## YOUR OBJECTIVE
Go through the data below. List every line that holds the word "same".

== AVAILABLE DATA

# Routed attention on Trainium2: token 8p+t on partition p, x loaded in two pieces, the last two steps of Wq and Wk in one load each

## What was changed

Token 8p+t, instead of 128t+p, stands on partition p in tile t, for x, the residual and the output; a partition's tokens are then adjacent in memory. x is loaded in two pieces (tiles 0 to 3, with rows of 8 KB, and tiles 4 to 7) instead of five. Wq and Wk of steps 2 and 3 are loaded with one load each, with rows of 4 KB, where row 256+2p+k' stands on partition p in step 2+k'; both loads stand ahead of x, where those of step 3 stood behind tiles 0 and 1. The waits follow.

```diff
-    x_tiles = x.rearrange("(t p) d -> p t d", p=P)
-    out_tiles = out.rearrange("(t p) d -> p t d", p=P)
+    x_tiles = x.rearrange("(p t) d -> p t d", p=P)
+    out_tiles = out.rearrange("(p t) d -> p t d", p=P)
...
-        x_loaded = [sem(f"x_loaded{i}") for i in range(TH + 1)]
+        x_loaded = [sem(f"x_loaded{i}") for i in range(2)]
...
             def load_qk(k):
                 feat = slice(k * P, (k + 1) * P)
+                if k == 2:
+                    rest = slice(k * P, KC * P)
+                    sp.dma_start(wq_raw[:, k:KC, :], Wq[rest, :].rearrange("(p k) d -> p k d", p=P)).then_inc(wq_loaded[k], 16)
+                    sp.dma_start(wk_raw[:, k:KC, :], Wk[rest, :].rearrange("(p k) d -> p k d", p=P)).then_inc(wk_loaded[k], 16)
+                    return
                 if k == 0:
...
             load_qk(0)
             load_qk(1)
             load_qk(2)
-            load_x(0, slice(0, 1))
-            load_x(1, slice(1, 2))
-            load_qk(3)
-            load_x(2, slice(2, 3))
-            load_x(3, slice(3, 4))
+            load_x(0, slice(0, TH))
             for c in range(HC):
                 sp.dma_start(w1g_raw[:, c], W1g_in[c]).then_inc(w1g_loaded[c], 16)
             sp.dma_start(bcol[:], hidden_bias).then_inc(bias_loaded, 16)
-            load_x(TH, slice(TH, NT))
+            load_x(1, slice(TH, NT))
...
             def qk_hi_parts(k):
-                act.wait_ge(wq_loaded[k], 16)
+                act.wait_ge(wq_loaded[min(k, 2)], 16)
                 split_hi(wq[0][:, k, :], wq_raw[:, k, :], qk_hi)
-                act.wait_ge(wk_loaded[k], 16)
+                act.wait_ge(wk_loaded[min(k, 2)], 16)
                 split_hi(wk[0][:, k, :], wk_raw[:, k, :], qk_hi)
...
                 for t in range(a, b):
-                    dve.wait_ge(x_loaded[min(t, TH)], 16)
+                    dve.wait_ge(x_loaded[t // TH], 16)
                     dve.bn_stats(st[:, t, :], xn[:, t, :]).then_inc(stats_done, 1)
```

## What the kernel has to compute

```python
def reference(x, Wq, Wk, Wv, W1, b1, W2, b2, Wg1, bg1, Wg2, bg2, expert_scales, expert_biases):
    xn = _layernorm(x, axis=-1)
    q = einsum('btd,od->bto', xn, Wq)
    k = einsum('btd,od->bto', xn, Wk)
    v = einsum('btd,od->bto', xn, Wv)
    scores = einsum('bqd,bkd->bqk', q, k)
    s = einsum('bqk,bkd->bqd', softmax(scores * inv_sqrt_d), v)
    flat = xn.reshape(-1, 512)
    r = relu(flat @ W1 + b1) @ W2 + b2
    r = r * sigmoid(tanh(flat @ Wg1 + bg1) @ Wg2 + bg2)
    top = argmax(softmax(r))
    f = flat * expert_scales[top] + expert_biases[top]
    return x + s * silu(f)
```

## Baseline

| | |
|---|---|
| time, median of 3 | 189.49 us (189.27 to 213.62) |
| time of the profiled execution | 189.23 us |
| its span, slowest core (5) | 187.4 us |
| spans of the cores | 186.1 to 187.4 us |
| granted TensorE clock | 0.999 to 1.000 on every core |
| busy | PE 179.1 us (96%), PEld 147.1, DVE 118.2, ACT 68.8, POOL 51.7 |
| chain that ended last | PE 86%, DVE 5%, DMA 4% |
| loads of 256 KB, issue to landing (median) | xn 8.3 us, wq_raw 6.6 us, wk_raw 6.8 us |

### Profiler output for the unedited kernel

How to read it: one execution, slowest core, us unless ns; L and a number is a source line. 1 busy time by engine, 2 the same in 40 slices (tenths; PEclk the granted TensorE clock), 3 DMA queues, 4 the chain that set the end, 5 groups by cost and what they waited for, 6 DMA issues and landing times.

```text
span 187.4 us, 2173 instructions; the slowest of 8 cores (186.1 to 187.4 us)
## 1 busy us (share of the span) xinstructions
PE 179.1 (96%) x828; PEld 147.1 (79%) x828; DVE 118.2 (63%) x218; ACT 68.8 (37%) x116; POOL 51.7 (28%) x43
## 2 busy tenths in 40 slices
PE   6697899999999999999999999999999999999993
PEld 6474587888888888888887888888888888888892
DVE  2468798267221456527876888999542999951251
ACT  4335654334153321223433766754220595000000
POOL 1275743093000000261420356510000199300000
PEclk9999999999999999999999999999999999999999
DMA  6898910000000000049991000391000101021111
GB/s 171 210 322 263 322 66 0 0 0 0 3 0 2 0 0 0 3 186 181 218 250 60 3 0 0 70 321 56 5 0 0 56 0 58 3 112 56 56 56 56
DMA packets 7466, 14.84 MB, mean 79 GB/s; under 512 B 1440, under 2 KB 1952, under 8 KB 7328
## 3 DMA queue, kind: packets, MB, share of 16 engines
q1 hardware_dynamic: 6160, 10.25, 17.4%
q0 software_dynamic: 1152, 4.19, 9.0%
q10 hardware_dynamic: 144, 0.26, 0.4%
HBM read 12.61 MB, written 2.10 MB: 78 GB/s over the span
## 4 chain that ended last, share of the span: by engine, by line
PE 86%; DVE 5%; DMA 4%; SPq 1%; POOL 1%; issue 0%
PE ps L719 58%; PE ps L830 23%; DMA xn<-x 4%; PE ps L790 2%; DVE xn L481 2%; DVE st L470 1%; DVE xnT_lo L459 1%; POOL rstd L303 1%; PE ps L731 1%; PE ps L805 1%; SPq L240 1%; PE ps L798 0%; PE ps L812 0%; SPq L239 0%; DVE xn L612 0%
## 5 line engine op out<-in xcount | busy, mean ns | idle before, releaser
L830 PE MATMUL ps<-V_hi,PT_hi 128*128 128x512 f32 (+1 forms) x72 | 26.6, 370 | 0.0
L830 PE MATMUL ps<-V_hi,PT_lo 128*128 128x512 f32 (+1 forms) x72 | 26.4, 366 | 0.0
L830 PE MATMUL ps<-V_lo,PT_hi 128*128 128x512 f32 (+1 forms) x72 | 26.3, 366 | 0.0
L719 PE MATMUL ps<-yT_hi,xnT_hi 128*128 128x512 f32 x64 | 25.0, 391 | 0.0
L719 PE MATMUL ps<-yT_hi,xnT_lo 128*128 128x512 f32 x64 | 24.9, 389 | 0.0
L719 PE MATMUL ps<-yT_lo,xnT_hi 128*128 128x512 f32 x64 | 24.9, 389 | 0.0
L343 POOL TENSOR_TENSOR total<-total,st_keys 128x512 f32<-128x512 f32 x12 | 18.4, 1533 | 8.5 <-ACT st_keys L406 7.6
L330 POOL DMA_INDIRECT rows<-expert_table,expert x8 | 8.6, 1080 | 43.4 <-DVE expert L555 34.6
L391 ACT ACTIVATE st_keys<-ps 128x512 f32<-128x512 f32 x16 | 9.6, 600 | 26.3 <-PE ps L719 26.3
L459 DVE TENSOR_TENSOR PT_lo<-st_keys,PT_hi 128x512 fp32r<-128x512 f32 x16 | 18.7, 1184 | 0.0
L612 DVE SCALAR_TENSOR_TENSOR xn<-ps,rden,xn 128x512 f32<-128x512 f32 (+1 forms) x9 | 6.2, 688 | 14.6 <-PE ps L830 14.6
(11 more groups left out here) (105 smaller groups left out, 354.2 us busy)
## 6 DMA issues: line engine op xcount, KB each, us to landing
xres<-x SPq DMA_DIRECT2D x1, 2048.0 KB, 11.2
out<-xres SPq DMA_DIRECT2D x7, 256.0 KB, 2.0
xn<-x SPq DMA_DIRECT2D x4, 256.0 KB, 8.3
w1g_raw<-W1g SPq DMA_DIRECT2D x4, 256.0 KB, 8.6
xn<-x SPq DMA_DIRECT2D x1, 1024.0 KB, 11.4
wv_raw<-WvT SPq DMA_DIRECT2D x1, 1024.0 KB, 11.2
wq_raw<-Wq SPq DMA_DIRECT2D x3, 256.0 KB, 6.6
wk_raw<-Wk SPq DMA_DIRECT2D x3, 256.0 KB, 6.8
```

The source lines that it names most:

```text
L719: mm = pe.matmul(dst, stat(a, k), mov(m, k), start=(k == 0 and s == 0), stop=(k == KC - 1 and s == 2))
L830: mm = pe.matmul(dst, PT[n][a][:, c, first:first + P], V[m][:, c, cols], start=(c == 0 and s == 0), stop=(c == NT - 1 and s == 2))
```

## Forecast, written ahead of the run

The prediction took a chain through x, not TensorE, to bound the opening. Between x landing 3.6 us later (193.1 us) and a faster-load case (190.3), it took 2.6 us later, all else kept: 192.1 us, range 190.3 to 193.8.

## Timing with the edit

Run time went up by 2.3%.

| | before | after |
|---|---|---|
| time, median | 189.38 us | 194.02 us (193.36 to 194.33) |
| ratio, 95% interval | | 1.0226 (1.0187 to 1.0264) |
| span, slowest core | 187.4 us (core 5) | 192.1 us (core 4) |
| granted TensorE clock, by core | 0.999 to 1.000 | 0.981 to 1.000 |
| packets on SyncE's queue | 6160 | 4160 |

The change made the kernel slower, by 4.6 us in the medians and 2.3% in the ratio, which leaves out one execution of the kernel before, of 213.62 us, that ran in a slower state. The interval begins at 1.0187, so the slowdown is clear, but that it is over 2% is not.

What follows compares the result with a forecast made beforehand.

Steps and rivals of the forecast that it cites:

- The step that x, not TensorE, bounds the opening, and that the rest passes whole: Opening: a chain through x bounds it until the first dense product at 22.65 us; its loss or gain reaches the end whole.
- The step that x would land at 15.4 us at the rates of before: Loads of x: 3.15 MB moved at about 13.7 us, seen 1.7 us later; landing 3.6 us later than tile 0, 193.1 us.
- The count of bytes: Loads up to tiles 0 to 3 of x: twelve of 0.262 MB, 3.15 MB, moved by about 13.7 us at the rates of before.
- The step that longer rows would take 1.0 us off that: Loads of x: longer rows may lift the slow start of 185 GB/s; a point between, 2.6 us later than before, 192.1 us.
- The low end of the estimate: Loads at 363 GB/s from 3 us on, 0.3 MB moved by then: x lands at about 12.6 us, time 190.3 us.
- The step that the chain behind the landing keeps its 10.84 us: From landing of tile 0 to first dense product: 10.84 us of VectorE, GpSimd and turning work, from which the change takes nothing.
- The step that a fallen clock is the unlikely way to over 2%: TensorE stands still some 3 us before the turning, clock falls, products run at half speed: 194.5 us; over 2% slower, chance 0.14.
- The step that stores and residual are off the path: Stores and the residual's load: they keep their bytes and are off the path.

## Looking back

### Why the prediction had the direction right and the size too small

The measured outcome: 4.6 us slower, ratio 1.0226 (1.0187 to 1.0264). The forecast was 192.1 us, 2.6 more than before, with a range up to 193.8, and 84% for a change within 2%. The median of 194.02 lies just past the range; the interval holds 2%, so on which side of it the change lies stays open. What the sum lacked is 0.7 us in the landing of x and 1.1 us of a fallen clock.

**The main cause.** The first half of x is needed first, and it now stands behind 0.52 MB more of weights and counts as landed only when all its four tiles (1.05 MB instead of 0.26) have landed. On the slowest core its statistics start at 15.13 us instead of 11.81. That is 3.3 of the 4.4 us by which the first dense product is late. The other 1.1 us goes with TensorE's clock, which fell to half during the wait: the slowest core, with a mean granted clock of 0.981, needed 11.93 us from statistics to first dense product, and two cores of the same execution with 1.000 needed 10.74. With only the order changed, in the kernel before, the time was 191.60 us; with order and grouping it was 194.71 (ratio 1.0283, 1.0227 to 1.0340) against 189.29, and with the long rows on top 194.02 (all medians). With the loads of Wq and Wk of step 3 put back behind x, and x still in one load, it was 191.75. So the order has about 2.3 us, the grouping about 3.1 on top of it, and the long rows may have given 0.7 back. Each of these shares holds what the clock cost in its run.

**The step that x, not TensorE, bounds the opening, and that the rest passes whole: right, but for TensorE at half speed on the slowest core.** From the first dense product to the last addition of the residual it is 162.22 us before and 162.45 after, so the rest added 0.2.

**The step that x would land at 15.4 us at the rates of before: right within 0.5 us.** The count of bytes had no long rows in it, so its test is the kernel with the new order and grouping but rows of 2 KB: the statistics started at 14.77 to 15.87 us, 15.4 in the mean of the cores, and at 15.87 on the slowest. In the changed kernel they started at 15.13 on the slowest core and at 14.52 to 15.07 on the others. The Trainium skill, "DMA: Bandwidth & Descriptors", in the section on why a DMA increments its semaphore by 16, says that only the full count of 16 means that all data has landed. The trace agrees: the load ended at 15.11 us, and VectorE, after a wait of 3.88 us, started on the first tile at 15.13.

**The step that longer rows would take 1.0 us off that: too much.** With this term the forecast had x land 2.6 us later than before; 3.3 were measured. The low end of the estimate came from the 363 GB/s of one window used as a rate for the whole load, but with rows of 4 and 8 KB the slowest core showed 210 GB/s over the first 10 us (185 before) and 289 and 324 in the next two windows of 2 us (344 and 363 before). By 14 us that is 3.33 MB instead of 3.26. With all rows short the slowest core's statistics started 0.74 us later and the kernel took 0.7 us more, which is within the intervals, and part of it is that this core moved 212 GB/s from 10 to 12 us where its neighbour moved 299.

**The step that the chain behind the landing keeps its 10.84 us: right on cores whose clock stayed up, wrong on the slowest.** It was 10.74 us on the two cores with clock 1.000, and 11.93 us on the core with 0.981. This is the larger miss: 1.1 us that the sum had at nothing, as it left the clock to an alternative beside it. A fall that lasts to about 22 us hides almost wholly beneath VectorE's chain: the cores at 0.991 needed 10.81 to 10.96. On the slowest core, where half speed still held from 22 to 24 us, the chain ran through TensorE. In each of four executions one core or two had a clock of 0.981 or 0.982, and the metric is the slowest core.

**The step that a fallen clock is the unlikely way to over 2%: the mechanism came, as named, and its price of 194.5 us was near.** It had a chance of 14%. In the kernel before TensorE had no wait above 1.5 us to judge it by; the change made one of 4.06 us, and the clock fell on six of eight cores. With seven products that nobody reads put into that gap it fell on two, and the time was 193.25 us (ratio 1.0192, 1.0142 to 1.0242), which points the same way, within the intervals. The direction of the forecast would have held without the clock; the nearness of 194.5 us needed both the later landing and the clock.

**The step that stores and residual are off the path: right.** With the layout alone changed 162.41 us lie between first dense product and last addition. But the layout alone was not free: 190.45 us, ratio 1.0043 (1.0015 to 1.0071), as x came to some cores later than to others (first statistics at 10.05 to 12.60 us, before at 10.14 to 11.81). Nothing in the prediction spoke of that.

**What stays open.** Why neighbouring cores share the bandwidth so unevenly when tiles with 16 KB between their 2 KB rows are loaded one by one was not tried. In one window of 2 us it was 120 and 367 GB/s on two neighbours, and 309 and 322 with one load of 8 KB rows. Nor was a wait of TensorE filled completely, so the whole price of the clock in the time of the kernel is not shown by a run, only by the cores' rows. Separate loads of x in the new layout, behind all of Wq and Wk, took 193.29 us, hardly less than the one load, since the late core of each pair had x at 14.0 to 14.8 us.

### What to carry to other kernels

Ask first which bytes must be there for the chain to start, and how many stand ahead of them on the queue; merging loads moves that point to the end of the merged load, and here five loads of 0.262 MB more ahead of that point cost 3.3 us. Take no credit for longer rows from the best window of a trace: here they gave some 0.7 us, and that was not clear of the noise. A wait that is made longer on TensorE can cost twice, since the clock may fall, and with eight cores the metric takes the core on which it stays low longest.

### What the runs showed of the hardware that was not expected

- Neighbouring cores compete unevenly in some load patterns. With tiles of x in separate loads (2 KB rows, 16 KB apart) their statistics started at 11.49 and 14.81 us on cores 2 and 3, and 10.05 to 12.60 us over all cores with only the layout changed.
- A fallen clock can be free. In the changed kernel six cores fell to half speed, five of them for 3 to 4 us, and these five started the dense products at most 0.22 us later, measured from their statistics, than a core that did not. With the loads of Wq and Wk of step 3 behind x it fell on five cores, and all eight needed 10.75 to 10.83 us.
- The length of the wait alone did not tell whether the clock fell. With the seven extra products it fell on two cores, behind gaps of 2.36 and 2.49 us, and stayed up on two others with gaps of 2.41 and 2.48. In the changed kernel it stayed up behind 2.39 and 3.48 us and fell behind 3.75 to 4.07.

====

## SOLUTION FOR THIS PROBLEM
How to read it: one execution, slowest core, us unless ns; L and a number is a source line. 1 busy time by engine, 2 the same in 40 slices (tenths; PEclk the granted TensorE clock), 3 DMA queues, 4 the chain that set the end, 5 groups by cost and what they waited for, 6 DMA issues and landing times.
**The main cause.** The first half of x is needed first, and it now stands behind 0.52 MB more of weights and counts as landed only when all its four tiles (1.05 MB instead of 0.26) have landed. On the slowest core its statistics start at 15.13 us instead of 11.81. That is 3.3 of the 4.4 us by which the first dense product is late. The other 1.1 us goes with TensorE's clock, which fell to half during the wait: the slowest core, with a mean granted clock of 0.981, needed 11.93 us from statistics to first dense product, and two cores of the same execution with 1.000 needed 10.74. With only the order changed, in the kernel before, the time was 191.60 us; with order and grouping it was 194.71 (ratio 1.0283, 1.0227 to 1.0340) against 189.29, and with the long rows on top 194.02 (all medians). With the loads of Wq and Wk of step 3 put back behind x, and x still in one load, it was 191.75. So the order has about 2.3 us, the grouping about 3.1 on top of it, and the long rows may have given 0.7 back. Each of these shares holds what the clock cost in its run.
**The step that a fallen clock is the unlikely way to over 2%: the mechanism came, as named, and its price of 194.5 us was near.** It had a chance of 14%. In the kernel before TensorE had no wait above 1.5 us to judge it by; the change made one of 4.06 us, and the clock fell on six of eight cores. With seven products that nobody reads put into that gap it fell on two, and the time was 193.25 us (ratio 1.0192, 1.0142 to 1.0242), which points the same way, within the intervals. The direction of the forecast would have held without the clock; the nearness of 194.5 us needed both the later landing and the clock.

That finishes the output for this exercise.